Soup is Good Food: Gazpacho Challenge 2005 (Part I)

Gazpacho -- Yum!

I’m always looking for non-cooked, lighter dinners to have when it’s hot out. Gazpacho is a promising subject, but I’m usually somewhat disappointed by what I try to make at home. There’s a place in California — Gayle’s in Capitola — that we went to once and I had the gazpacho. So, so good. Why did we only go there once? Huh? Yeah, I don’t know either. Oh yeah, we are lame.

Also the gazpacho at Lauro Kitchen here in Portland is pretty good too. But it seems I can never replicate that, “wow, this is woooonderful” quality at home when it comes to gazpacho — it continues to elude me.

Oh, I will play your game, you rogue.

And…this challenge is made all the trickier by the fact that, well, I don’t really like cucumbers all that much except under certain circumstances. Exceptional gazpacho being one of those*. So, I am now on a gazpacho quest. I’ve recently come across a couple of recipes that sound interesting and I am going to try them (hopefully, to super-tasty results). The first one up is traditional in style and is a mish-mash of a number of different recipes I’ve found for the basic tomato-cucumber-pepper concoction. This one, however, includes using stale bread in the mix — something I’ve never tried before.

Gazpacho experiment #1 goes something a little like this:


A hunk of day old bread, crust removed, cut into cubes (I used Garlic & Romano Sourdough bread form New Season’s Market, because we had some and it was indeed day old. In fact, one could call it slightly stale
1 clove of garlic
3 medium tomatoes, cut into chunks
1/4 teaspoon ground cumin
1 teaspoon salt
A bit less than 1/4 cup olive oil, preferably extra-virgin
1 tablespoon red wine vinegar
1 cup chicken stock (or so)
1/2 an English cucumber, cut into chunks + plus some diced nicely for top of soup
1/4 of a red onion + plus some diced nicely for top of soup
1 green pepper, mostly chunked up, but reserve some to…you guessed it…dice nicely for
top of soup

Place bread in a bowl and add chicken stock to cover, letting soak for
about 5 minutes. Meanwhile, put tomatoes in blender and pulse a few times.

Squeeze the excess stock out of the bread and place the bread in the blender, along with
the garlic. Blend until smooth. The mixture will turn a light red to pink color. In the original directions I had read, it said to blend the bread and garlic together alone, but when I tried that, the blades just whirled around, doing nothing to the bread. It needed some liquid. It worked much better when I took the bread out and pulsed the tomatoes in there first. So, there you go.

Add cumin, salt, cucumber, onion, vinegar and green pepper. Blend some more. Open top and stream in olive oil. Now transfer to a container and refrigerate for a couple of hours. To serve, sprinkle the diced veggies on the top. When I did this, I also included some diced avocado because I had half of one that I needed to use.
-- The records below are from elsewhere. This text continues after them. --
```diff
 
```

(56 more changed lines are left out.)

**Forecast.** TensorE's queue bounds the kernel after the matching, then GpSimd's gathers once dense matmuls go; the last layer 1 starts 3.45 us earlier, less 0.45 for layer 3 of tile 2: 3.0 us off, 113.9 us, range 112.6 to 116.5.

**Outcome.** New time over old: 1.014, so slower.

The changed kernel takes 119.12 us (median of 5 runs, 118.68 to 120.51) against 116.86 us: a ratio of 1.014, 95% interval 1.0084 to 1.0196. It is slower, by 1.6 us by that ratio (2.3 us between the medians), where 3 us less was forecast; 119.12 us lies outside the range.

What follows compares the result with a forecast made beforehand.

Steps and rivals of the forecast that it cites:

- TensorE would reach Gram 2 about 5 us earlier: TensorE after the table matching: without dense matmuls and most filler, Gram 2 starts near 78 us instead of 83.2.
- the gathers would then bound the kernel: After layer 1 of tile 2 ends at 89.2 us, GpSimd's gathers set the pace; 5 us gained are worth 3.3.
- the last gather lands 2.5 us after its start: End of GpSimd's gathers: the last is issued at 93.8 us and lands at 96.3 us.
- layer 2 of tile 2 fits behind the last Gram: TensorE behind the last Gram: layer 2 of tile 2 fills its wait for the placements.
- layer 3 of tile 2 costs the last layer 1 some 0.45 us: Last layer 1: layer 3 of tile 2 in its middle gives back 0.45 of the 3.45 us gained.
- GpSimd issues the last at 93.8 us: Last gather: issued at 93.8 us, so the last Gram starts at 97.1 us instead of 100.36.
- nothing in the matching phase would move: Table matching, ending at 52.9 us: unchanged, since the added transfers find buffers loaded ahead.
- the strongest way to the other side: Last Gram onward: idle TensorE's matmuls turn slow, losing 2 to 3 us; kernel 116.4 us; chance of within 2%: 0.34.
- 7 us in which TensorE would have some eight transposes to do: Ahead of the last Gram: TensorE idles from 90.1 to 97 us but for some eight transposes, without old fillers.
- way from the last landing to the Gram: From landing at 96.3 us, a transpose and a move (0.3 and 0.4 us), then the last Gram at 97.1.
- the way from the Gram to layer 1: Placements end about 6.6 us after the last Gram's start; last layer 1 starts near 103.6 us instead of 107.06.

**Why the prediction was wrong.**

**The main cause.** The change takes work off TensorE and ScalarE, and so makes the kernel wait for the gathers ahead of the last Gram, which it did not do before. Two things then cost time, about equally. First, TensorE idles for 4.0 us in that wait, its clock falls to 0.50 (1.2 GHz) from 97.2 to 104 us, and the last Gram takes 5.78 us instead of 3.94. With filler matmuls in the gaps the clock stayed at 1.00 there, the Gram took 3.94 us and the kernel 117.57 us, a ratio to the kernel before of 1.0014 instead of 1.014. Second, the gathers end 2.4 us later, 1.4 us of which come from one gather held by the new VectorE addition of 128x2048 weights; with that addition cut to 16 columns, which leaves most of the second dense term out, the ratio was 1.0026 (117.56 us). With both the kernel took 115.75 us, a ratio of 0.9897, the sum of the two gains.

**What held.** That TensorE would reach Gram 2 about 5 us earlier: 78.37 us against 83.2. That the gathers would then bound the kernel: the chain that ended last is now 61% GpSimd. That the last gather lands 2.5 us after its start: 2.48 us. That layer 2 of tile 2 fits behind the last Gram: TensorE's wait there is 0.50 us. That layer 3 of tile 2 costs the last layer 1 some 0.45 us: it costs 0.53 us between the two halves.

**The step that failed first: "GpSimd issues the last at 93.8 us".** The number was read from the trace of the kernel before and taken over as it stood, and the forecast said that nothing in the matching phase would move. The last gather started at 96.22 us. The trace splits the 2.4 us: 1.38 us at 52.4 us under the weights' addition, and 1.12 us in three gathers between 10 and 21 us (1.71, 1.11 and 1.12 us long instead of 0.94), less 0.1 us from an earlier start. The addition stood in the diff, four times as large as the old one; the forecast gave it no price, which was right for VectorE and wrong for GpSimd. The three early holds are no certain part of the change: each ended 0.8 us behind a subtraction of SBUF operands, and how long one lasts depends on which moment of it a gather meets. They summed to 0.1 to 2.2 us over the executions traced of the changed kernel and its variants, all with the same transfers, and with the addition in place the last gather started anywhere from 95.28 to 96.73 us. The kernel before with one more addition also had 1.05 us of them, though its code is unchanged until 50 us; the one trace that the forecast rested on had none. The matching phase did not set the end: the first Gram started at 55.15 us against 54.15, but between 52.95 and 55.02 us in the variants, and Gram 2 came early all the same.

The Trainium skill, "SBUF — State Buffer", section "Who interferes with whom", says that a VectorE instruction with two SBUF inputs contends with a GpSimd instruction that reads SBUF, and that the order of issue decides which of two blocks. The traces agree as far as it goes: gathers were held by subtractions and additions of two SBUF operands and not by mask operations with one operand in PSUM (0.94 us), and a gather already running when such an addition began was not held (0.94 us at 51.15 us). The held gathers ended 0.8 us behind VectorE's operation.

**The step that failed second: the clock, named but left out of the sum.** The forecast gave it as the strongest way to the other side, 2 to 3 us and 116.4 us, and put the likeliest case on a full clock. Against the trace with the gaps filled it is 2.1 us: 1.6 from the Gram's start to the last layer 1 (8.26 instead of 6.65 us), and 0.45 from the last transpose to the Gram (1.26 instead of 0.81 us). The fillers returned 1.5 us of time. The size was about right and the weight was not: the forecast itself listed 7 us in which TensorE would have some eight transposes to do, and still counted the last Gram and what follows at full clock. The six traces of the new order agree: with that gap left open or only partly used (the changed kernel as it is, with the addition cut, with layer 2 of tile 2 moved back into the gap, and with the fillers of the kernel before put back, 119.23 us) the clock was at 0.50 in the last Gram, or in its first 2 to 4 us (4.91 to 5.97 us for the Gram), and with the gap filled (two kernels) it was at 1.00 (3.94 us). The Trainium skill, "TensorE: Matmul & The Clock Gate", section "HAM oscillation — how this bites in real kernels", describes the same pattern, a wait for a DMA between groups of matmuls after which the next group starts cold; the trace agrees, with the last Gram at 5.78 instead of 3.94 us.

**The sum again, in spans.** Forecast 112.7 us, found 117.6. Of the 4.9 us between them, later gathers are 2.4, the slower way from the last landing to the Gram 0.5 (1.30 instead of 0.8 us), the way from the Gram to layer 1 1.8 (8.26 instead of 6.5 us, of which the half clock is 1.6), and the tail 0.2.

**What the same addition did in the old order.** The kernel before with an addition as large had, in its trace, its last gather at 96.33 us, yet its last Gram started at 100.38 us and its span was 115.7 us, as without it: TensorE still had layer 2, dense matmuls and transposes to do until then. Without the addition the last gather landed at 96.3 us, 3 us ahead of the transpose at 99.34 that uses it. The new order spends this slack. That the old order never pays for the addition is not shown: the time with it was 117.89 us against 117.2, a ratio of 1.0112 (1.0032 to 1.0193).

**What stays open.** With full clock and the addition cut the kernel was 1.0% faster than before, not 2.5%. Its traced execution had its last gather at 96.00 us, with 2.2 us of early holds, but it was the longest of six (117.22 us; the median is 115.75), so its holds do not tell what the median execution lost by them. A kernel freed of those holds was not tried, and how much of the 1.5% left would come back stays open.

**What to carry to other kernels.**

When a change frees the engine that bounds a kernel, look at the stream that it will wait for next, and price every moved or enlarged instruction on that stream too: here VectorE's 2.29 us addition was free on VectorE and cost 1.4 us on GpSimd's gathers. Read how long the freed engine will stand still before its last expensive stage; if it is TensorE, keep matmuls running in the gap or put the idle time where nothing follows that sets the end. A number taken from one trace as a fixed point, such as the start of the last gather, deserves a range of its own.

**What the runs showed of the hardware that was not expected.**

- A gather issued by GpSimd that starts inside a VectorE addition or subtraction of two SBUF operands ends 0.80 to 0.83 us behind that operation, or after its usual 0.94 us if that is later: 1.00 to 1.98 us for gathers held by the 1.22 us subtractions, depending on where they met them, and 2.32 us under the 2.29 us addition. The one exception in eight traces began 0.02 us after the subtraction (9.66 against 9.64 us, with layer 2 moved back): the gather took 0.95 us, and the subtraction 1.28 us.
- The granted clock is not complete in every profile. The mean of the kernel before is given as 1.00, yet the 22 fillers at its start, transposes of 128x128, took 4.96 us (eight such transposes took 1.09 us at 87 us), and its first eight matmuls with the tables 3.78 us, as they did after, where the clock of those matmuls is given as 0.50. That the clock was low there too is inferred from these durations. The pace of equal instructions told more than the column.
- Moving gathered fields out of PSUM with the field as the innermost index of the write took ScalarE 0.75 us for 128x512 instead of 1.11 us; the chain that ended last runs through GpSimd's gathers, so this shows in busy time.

This will make about 2 big bowls.


Overall, I really liked this version. I’ve usually made a chunkier gazpacho before, but I think I may prefer the smoothly blended style. I also liked including the bread in the gazpacho. Normally, I would just blend half the veggies and stir the other half in, but with the bread there (and blending all the veggies except for a few for the top), it was definitely more creamy and perhaps a bit mellower. I want to tweak the seasoning and ratios of veggies a bit next time, but overall, I was pleased. So was jwa, who asked for more. Ha! There was none. Not because I am mean & greedy, but whenever I usually make gazpacho, there are always leftovers that no one eats. Gazpacho is very sad after 3 days in the refrigerator.

Since I like the little icons so much….I will give this recipe 3.5 garlic presses (out of four)!

3.5 garlic presses

Next up on Gazpacho Challenge: Creamy Avocado Gazpacho w/ Spicy Croutons!

* Another exception to the “I don’t really care for cucumbers” rule is garlicky-cucumber-yogurt sauce, otherwise known as Tsatziki. Yum!